TASK OBJECTIVE -> Below are the records; copy exactly the stretch from the line containing "order. No deadlock." through the line containing "PsumBankConflict: PSUM bank", both ends included, and nothing else.

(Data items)

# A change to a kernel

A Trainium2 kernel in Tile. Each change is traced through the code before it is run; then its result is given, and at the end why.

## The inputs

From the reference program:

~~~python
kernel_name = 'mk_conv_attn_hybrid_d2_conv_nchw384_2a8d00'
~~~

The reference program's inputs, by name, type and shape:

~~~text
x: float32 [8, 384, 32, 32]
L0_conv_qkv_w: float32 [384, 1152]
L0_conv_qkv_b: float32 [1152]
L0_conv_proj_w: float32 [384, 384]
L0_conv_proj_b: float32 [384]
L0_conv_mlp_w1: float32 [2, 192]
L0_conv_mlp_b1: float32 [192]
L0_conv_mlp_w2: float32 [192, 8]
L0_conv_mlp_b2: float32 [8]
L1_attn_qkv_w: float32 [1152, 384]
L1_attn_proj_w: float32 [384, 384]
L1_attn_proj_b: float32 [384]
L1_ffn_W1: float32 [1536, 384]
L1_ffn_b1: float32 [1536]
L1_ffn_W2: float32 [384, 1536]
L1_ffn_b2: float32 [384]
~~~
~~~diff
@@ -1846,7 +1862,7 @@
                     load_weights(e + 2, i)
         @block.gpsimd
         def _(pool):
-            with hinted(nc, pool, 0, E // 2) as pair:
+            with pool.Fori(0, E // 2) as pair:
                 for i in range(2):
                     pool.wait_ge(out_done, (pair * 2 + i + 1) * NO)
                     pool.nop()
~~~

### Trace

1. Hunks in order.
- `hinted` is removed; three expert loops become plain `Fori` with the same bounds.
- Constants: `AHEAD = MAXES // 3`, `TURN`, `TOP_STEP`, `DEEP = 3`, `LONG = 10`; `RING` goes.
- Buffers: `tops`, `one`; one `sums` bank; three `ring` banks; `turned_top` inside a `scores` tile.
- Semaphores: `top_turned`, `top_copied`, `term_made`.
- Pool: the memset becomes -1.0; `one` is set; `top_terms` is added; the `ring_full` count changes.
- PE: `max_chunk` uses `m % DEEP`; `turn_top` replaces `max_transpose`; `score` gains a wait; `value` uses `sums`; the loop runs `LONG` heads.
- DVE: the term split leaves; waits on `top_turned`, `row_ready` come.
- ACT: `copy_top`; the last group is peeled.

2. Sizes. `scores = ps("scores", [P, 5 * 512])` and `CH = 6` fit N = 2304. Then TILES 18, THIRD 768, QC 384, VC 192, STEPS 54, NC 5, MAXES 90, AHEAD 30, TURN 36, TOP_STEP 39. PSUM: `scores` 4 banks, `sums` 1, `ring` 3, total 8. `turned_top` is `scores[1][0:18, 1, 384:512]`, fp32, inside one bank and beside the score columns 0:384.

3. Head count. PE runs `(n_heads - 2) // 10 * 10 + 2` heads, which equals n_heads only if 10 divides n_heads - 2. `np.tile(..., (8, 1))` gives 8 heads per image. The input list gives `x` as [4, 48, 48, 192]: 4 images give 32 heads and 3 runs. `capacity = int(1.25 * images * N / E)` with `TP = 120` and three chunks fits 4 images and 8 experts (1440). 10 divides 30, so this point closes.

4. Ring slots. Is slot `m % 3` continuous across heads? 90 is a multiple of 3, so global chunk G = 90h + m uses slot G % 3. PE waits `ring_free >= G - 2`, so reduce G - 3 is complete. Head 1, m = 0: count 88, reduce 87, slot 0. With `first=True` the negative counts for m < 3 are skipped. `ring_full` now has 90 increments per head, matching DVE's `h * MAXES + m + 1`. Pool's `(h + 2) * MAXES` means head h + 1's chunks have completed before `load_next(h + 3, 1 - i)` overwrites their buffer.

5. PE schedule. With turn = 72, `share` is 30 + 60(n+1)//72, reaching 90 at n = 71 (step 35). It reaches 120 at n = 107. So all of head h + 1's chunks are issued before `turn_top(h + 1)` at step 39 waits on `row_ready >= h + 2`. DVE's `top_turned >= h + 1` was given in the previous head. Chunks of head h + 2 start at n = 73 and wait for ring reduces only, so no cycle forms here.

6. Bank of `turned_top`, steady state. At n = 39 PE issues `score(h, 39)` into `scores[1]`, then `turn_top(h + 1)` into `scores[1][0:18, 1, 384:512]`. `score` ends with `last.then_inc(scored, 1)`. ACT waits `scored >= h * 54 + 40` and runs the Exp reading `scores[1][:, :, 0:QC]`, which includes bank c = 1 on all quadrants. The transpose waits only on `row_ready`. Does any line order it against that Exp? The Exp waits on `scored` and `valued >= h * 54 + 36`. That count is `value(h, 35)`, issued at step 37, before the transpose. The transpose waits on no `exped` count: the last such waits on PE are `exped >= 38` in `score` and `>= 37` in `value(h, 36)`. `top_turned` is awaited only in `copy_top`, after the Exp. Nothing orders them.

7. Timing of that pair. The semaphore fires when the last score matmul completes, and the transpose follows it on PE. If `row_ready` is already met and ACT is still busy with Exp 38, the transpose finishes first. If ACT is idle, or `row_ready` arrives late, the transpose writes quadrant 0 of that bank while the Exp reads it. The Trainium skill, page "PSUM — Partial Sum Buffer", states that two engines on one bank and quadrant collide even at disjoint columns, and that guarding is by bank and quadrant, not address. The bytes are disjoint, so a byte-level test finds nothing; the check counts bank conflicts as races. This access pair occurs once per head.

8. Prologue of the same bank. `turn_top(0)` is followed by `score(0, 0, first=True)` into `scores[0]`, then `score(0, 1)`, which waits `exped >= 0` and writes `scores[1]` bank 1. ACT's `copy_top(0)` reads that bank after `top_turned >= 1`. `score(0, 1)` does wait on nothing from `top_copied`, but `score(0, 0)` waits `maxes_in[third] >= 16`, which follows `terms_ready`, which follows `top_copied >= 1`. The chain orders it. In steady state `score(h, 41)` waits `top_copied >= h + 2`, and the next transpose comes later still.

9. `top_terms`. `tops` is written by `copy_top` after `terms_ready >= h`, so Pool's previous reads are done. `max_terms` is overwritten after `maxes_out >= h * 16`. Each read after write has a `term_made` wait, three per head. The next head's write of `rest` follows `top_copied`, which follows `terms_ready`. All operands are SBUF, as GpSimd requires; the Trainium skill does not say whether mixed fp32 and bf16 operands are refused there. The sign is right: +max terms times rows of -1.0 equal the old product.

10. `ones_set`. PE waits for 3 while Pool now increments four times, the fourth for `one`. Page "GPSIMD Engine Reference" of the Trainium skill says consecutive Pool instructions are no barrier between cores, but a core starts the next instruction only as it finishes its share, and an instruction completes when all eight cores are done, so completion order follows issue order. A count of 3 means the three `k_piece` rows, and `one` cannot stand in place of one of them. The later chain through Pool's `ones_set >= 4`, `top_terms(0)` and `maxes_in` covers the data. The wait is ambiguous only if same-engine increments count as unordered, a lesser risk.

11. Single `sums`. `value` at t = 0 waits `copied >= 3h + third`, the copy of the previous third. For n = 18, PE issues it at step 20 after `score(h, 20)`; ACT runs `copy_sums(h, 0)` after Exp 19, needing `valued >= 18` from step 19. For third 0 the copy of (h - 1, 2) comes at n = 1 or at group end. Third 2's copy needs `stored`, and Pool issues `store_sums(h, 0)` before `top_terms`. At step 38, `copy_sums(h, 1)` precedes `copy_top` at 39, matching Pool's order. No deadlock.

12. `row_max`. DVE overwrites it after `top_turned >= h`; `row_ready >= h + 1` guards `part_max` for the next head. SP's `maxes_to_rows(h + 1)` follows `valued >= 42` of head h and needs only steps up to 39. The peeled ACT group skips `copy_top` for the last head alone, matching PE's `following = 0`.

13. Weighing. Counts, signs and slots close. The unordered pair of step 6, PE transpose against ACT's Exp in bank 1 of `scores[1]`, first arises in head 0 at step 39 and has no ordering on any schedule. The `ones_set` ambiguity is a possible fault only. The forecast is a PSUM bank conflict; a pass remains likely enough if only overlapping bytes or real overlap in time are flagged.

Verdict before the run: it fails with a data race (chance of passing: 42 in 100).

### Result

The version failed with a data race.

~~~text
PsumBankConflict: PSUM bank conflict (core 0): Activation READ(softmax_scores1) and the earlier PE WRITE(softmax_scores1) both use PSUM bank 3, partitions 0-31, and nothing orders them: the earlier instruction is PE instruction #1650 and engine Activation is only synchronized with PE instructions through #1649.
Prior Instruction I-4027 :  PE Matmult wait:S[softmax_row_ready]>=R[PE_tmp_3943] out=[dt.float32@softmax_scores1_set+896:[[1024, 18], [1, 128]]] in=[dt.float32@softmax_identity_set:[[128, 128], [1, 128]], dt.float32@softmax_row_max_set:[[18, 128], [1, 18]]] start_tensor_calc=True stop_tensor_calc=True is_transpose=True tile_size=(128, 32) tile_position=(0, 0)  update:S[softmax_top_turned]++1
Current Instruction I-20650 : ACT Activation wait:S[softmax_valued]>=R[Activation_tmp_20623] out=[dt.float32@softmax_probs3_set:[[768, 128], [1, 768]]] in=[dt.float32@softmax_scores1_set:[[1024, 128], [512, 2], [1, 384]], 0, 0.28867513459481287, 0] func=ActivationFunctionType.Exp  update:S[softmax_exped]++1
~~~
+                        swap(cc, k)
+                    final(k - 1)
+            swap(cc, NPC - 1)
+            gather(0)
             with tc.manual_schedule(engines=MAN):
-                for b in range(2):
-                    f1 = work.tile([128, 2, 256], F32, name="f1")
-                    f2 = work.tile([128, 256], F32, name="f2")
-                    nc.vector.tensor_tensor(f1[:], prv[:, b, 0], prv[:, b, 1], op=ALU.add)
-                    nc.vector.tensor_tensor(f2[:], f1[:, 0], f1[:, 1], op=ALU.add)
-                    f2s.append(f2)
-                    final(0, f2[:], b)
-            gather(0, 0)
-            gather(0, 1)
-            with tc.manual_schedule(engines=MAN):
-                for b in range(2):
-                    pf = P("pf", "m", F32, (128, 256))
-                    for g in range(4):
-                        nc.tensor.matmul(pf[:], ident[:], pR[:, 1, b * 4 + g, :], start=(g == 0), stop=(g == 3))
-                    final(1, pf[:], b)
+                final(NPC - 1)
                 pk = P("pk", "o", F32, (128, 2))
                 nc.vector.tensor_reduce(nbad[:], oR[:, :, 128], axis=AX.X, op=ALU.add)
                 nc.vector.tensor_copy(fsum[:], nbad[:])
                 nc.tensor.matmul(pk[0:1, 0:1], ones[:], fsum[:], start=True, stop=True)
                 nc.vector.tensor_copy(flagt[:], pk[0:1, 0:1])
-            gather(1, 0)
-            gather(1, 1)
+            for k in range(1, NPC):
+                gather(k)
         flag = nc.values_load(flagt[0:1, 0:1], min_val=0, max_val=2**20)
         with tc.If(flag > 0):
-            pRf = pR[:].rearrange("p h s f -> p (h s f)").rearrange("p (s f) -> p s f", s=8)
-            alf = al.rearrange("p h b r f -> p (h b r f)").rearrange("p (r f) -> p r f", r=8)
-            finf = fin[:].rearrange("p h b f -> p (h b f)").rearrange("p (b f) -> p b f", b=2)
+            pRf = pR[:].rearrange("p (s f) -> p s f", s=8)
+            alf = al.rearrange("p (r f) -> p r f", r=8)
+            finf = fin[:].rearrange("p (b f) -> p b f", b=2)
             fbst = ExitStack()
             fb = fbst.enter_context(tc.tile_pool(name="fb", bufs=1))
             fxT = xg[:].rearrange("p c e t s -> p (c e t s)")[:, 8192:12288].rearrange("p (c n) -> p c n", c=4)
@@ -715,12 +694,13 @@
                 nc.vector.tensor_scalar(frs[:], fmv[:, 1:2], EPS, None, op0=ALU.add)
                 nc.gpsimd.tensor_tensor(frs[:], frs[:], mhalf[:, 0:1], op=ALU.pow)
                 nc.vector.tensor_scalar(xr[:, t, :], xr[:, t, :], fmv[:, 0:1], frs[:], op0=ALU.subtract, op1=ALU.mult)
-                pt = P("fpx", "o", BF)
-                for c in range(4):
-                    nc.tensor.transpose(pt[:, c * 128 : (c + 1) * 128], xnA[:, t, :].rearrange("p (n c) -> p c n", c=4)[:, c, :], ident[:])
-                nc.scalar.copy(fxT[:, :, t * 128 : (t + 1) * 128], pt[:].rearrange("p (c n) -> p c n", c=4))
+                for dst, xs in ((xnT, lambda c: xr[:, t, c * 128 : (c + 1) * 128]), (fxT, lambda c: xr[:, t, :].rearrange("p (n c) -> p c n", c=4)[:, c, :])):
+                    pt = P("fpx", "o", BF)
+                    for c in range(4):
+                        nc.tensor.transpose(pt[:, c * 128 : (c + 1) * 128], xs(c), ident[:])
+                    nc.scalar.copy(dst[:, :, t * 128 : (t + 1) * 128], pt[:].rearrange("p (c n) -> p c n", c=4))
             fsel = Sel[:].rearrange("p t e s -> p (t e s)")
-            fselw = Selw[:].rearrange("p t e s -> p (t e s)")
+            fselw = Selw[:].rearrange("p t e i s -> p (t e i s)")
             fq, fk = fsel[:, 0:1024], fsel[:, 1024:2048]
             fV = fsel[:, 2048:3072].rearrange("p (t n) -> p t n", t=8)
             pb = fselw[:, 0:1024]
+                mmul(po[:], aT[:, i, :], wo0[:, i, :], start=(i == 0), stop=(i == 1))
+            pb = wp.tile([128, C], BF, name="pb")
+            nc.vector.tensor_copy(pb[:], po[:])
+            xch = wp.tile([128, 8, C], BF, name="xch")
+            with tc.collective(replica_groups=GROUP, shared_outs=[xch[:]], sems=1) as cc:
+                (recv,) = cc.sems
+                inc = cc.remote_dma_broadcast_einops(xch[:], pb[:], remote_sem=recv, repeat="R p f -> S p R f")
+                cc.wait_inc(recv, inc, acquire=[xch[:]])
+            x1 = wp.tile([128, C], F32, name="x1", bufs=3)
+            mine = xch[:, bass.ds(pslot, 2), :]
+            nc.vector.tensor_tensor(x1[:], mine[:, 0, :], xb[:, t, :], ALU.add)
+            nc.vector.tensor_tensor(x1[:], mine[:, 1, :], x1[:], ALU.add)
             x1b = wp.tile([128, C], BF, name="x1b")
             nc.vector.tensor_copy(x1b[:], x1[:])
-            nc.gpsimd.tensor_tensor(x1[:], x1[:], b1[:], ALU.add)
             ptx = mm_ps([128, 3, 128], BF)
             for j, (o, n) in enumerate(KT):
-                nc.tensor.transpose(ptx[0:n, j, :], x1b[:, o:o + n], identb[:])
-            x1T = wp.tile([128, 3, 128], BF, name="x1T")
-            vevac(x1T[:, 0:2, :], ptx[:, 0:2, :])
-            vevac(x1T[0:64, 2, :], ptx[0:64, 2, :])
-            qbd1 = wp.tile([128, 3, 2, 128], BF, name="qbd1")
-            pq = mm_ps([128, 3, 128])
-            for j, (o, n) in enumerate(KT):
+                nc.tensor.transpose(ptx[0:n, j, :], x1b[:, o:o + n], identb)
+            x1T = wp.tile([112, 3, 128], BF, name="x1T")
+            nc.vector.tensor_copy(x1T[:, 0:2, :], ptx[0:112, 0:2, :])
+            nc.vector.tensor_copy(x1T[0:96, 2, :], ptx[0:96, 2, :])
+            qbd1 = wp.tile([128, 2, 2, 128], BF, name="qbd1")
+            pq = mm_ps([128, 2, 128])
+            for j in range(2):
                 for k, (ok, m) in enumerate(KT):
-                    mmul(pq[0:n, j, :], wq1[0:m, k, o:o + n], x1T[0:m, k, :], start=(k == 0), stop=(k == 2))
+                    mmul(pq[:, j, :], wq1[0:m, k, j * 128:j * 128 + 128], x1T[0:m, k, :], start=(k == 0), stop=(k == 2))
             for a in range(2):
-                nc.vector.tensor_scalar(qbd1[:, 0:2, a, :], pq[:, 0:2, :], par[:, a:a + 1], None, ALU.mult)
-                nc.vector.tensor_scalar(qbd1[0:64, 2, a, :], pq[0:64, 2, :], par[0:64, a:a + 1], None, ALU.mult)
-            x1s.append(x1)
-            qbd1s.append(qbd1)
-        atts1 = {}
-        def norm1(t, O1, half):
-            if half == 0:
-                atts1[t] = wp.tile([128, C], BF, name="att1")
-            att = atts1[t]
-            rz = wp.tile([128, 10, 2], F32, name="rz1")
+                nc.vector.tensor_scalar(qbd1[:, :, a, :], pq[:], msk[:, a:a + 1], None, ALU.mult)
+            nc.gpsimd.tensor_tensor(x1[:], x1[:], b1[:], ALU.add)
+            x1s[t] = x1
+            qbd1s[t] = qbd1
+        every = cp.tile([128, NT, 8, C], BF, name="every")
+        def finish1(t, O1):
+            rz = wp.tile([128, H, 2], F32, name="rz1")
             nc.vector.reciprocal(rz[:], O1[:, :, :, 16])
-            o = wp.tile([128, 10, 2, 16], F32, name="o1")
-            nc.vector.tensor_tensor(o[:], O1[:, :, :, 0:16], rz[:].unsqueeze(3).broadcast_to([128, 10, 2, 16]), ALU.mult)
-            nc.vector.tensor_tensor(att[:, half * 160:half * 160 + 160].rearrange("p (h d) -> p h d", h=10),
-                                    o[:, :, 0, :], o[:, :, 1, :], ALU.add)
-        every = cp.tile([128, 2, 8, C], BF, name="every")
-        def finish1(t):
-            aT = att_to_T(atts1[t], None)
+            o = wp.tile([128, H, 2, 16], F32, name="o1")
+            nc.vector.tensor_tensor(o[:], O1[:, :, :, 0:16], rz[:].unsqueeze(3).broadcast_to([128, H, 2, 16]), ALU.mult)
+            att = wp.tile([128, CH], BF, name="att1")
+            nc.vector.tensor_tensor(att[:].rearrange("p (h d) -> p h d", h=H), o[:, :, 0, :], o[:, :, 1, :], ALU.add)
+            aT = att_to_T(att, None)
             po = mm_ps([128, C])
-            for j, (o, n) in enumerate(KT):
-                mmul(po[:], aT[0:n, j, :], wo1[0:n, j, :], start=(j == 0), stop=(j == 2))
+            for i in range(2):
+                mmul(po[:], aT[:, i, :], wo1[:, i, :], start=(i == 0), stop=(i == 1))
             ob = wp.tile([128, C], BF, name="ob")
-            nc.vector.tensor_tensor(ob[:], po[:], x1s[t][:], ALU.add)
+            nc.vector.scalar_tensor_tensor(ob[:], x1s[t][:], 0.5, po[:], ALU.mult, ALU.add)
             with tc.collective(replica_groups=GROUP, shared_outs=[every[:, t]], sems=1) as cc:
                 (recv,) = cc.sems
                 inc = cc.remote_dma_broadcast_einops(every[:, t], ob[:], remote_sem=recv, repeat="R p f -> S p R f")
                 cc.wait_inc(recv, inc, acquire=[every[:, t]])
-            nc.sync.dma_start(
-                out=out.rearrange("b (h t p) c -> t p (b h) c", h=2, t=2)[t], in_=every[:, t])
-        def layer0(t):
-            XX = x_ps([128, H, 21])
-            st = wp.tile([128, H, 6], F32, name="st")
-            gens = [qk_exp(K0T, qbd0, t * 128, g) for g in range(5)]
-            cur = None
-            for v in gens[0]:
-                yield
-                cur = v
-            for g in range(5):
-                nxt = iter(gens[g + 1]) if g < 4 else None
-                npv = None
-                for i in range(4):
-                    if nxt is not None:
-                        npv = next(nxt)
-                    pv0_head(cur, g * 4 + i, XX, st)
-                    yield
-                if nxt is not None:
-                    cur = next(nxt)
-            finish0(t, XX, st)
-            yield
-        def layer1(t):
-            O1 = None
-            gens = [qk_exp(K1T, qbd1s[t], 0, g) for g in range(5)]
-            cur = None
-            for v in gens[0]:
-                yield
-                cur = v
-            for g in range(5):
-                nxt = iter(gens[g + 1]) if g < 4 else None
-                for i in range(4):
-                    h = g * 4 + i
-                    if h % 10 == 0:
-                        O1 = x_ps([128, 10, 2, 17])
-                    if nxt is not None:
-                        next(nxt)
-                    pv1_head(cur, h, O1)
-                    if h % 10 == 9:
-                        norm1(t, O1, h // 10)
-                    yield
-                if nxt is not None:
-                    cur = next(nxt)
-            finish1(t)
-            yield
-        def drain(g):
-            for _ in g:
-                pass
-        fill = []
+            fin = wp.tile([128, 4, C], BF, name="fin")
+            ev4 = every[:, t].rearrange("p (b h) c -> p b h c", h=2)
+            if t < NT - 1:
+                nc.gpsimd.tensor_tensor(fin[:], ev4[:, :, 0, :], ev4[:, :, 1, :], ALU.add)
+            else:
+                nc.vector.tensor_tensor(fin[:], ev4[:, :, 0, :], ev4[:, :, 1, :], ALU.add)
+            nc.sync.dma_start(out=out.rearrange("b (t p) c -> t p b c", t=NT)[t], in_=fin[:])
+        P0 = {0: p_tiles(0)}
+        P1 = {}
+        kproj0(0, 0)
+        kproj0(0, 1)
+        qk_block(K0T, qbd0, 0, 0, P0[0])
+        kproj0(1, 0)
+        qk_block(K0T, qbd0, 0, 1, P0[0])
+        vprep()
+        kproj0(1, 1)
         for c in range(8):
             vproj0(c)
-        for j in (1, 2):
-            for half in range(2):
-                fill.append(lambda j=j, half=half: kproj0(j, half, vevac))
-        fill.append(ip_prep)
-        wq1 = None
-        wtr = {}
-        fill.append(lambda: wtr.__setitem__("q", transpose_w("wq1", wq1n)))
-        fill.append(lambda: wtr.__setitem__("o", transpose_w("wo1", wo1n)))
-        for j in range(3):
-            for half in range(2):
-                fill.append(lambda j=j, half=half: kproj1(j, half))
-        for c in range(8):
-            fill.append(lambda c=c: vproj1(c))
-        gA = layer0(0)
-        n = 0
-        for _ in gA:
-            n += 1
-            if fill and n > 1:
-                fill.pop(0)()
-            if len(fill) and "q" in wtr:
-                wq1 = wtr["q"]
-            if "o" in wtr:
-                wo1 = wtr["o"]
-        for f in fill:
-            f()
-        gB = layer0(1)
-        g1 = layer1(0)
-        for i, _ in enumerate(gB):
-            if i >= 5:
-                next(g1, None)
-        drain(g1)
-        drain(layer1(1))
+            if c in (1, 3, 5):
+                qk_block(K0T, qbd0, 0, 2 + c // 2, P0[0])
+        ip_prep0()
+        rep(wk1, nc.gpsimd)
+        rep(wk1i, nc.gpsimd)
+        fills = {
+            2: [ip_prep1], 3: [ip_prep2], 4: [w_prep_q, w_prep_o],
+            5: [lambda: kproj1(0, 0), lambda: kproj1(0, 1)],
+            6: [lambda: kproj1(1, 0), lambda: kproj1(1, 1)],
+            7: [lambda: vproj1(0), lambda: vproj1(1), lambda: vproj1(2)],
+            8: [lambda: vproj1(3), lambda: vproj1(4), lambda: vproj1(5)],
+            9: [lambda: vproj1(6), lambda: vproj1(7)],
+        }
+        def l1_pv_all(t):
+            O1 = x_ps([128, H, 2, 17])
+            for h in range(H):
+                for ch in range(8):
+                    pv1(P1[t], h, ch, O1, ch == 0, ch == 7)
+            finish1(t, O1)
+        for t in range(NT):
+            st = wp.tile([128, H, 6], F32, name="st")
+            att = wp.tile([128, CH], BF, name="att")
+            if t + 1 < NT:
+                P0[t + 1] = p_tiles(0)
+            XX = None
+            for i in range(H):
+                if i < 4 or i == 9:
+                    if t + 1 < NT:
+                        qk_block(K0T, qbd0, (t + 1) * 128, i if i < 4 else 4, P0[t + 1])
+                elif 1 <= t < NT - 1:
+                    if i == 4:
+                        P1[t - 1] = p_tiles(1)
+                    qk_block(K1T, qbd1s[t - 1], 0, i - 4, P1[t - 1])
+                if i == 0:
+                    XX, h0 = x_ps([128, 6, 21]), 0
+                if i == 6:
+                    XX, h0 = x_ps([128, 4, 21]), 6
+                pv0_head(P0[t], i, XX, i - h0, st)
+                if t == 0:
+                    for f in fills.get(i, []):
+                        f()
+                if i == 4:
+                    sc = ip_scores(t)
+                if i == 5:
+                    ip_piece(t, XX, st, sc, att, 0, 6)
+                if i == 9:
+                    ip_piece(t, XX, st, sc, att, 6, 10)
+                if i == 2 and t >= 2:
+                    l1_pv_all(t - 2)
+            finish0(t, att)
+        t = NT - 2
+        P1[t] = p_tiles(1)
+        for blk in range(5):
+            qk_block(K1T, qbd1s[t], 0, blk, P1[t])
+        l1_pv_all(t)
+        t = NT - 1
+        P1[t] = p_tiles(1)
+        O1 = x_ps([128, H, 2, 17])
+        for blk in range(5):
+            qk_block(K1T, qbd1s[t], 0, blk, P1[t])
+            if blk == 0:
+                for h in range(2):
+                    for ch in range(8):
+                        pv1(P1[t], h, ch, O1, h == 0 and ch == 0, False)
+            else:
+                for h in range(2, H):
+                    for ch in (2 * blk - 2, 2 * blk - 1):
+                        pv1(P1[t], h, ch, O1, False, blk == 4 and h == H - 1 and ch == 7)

TASK RESPONSE ->
11. Single `sums`. `value` at t = 0 waits `copied >= 3h + third`, the copy of the previous third. For n = 18, PE issues it at step 20 after `score(h, 20)`; ACT runs `copy_sums(h, 0)` after Exp 19, needing `valued >= 18` from step 19. For third 0 the copy of (h - 1, 2) comes at n = 1 or at group end. Third 2's copy needs `stored`, and Pool issues `store_sums(h, 0)` before `top_terms`. At step 38, `copy_sums(h, 1)` precedes `copy_top` at 39, matching Pool's order. No deadlock.

12. `row_max`. DVE overwrites it after `top_turned >= h`; `row_ready >= h + 1` guards `part_max` for the next head. SP's `maxes_to_rows(h + 1)` follows `valued >= 42` of head h and needs only steps up to 39. The peeled ACT group skips `copy_top` for the last head alone, matching PE's `following = 0`.

13. Weighing. Counts, signs and slots close. The unordered pair of step 6, PE transpose against ACT's Exp in bank 1 of `scores[1]`, first arises in head 0 at step 39 and has no ordering on any schedule. The `ones_set` ambiguity is a possible fault only. The forecast is a PSUM bank conflict; a pass remains likely enough if only overlapping bytes or real overlap in time are flagged.

Verdict before the run: it fails with a data race (chance of passing: 42 in 100).

### Result

The version failed with a data race.

~~~text
PsumBankConflict: PSUM bank conflict (core 0): Activation READ(softmax_scores1) and the earlier PE WRITE(softmax_scores1) both use PSUM bank 3, partitions 0-31, and nothing orders them: the earlier instruction is PE instruction #1650 and engine Activation is only synchronized with PE instructions through #1649.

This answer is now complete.